**TASK DIRECTIONS**:
Where the listing below reaches the line containing "1. Hunks in order.", start writing out lines exactly, and stop once the line containing "- Pool: builds" has been written.

**TASK INPUT**:
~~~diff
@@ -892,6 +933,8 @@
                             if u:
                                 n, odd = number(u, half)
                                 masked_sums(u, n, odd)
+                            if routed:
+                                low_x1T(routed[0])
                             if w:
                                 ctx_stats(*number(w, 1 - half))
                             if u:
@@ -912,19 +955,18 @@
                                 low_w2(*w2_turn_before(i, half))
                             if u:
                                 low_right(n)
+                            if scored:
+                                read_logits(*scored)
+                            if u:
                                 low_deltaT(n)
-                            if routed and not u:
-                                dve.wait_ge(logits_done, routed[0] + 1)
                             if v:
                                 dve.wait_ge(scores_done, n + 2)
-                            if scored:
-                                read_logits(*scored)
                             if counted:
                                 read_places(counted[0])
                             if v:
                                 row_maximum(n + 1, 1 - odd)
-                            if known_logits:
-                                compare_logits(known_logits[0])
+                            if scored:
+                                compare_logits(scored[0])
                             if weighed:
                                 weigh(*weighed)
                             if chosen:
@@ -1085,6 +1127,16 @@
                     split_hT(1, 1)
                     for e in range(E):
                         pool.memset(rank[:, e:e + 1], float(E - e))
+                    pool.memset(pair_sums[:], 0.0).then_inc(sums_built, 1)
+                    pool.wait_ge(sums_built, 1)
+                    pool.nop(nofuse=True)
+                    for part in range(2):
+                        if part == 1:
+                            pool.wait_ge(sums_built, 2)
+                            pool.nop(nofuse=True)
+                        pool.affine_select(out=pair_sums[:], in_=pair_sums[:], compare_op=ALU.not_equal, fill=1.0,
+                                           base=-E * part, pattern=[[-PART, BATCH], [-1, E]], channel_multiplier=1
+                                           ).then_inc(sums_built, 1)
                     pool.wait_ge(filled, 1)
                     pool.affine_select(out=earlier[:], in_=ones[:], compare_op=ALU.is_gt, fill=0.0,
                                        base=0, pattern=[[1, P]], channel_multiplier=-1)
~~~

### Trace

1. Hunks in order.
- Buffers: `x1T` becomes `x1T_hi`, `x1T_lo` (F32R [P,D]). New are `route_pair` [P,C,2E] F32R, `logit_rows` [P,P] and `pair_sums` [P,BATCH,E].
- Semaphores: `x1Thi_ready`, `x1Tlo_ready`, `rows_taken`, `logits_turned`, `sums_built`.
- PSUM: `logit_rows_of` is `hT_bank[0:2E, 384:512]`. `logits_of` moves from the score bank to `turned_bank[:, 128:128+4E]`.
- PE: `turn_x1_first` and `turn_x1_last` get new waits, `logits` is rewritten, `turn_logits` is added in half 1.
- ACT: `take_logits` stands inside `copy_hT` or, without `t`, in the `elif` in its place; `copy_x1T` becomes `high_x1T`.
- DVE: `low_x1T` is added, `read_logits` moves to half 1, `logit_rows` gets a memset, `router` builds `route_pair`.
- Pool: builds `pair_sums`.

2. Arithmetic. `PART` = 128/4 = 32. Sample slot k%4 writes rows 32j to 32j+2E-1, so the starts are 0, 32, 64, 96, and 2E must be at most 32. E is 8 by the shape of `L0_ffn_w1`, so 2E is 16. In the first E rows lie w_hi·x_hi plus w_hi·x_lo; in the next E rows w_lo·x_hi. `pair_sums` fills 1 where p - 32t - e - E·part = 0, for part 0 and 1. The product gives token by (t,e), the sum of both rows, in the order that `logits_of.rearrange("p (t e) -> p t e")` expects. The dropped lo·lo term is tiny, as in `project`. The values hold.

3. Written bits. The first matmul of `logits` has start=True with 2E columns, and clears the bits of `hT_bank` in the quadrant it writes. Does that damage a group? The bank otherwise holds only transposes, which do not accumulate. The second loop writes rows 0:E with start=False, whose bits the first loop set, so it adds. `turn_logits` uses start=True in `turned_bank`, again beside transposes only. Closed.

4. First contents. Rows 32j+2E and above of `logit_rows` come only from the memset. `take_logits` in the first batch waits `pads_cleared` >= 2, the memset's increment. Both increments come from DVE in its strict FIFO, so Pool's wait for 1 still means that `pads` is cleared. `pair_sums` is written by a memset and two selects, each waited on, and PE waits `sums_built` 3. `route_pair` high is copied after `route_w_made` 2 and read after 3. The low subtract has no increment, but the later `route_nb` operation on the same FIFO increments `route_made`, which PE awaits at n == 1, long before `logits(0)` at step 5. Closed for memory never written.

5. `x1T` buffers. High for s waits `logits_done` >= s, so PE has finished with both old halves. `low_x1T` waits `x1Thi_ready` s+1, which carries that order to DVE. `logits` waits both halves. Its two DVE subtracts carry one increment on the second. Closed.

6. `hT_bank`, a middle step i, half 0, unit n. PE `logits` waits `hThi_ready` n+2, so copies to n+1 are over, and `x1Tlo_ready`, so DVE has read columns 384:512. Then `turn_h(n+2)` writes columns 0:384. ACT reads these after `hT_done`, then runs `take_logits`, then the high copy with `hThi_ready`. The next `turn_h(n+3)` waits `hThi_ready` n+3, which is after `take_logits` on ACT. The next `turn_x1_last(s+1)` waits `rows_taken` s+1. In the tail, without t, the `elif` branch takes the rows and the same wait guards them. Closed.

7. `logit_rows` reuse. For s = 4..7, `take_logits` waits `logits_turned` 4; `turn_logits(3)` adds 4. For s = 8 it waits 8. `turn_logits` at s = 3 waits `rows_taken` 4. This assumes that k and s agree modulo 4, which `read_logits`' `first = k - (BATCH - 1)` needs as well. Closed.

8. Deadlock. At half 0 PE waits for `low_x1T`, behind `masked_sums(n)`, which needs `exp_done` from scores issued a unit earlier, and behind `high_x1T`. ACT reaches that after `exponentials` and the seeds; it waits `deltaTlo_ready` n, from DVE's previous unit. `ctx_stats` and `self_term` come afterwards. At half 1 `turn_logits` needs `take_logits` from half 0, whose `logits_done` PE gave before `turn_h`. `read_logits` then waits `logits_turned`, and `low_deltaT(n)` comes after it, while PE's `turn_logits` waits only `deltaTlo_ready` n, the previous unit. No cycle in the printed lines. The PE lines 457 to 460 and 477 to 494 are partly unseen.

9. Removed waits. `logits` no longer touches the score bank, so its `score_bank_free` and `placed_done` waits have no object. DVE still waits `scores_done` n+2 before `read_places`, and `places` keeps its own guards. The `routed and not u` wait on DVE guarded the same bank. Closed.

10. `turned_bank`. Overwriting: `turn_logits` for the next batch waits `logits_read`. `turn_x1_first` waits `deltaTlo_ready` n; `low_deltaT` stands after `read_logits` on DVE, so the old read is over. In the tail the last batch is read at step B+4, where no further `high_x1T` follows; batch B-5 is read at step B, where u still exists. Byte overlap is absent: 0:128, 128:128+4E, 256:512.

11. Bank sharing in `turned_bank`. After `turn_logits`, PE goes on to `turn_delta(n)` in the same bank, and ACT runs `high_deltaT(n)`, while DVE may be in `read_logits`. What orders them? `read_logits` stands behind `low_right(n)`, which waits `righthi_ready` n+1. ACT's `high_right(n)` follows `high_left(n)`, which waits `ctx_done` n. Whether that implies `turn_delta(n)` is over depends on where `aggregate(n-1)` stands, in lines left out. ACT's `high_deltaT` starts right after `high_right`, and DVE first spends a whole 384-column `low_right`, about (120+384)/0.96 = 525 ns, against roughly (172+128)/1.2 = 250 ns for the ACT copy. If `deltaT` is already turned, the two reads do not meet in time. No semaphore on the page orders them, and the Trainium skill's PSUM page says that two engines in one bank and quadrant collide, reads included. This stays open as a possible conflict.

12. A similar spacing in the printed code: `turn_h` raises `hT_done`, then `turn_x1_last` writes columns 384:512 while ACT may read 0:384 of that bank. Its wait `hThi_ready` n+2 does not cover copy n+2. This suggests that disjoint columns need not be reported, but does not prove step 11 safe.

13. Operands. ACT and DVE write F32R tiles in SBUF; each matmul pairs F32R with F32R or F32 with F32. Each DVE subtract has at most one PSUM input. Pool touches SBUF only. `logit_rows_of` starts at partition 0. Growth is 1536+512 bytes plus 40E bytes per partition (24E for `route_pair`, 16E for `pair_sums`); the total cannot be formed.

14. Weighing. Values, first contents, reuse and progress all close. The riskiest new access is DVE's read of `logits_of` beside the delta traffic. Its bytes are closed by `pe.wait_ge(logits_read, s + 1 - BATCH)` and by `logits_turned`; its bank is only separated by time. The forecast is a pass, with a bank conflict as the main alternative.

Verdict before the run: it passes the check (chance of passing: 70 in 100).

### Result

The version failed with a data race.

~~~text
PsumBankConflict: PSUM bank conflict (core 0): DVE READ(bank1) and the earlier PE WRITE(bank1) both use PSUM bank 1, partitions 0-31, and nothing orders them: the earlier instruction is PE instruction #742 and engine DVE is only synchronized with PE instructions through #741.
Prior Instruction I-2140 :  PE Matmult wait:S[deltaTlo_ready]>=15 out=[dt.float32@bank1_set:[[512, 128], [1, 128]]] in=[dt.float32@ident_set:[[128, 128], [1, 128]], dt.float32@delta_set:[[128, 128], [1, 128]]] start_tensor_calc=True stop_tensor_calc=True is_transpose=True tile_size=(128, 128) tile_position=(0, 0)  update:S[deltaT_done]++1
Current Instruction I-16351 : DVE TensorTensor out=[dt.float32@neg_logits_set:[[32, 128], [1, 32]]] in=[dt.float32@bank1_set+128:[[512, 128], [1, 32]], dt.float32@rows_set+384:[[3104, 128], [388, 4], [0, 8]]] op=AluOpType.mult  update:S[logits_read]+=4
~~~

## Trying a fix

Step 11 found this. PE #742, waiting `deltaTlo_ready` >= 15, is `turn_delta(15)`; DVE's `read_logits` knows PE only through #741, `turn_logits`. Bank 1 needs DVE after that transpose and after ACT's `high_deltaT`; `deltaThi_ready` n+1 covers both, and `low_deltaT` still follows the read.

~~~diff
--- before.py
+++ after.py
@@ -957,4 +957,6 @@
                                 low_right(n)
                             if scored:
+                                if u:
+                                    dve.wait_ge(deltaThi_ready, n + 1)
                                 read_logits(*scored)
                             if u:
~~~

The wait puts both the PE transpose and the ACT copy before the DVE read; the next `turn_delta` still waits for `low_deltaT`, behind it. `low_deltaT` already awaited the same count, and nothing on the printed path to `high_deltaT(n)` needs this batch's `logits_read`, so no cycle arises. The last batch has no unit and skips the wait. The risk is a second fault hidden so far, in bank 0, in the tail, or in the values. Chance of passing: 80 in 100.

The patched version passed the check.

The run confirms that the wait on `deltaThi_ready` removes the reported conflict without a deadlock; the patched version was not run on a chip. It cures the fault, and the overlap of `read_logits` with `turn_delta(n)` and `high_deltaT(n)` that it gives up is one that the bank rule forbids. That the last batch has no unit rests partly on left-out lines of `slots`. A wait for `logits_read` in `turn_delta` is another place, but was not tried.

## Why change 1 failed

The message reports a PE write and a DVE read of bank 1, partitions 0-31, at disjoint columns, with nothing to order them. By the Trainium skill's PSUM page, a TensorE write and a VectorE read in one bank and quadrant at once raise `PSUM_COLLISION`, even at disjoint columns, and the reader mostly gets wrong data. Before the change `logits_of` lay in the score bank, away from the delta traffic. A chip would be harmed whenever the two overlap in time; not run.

**EXERCISE OUTPUT**:
1. Hunks in order.
- Buffers: `x1T` becomes `x1T_hi`, `x1T_lo` (F32R [P,D]). New are `route_pair` [P,C,2E] F32R, `logit_rows` [P,P] and `pair_sums` [P,BATCH,E].
- Semaphores: `x1Thi_ready`, `x1Tlo_ready`, `rows_taken`, `logits_turned`, `sums_built`.
- PSUM: `logit_rows_of` is `hT_bank[0:2E, 384:512]`. `logits_of` moves from the score bank to `turned_bank[:, 128:128+4E]`.
- PE: `turn_x1_first` and `turn_x1_last` get new waits, `logits` is rewritten, `turn_logits` is added in half 1.
- ACT: `take_logits` stands inside `copy_hT` or, without `t`, in the `elif` in its place; `copy_x1T` becomes `high_x1T`.
- DVE: `low_x1T` is added, `read_logits` moves to half 1, `logit_rows` gets a memset, `router` builds `route_pair`.
- Pool: builds `pair_sums`.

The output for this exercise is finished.